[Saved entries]
--- START ---

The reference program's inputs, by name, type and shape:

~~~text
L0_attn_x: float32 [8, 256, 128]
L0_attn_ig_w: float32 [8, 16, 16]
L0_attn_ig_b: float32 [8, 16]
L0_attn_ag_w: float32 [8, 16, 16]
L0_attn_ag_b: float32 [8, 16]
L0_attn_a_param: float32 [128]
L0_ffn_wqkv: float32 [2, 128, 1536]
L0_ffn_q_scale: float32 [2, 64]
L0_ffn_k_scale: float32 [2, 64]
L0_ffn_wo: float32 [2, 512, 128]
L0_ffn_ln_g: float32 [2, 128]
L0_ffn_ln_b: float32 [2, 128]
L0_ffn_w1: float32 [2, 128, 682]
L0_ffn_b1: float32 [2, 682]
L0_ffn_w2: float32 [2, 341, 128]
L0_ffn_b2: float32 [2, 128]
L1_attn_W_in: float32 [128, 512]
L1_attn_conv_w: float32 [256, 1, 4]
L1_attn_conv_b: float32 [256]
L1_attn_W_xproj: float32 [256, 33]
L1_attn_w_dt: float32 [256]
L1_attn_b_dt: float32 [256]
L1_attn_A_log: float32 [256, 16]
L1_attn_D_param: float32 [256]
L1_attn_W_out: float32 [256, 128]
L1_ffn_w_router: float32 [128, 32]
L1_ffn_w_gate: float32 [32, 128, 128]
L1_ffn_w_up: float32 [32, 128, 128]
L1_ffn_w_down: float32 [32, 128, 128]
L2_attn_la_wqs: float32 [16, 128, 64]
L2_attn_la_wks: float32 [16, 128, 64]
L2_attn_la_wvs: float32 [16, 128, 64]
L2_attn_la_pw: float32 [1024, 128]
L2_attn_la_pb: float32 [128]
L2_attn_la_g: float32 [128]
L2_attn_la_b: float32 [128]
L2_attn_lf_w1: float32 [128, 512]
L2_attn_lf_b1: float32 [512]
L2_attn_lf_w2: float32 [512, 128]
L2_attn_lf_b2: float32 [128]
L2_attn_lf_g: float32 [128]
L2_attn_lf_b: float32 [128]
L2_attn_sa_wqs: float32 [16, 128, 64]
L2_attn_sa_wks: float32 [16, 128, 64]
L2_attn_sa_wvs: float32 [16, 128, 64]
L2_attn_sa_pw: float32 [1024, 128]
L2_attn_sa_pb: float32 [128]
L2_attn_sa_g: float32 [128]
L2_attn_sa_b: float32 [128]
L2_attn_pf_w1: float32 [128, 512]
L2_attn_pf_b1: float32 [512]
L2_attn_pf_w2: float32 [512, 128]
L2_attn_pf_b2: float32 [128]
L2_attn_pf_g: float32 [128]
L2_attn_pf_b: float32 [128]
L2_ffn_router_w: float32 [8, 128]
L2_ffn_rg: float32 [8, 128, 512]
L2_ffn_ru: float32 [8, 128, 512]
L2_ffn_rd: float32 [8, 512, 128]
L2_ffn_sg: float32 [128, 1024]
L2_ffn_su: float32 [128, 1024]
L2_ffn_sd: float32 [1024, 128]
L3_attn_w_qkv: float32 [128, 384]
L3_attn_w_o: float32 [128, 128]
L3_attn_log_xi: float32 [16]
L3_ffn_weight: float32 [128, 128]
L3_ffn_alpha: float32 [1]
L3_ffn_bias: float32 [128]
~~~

--- END ---

Aim of the task:
The answer is the lines above between the line holding "L2_ffn_sg: float32 [128, 1024]" and the line holding "L3_ffn_alpha: float32 [1]", inclusive, each written out exactly, and no others.

Exercise solution:
L2_ffn_sg: float32 [128, 1024]
L2_ffn_su: float32 [128, 1024]
L2_ffn_sd: float32 [1024, 128]
L3_attn_w_qkv: float32 [128, 384]
L3_attn_w_o: float32 [128, 128]
L3_attn_log_xi: float32 [16]
L3_ffn_weight: float32 [128, 128]
L3_ffn_alpha: float32 [1]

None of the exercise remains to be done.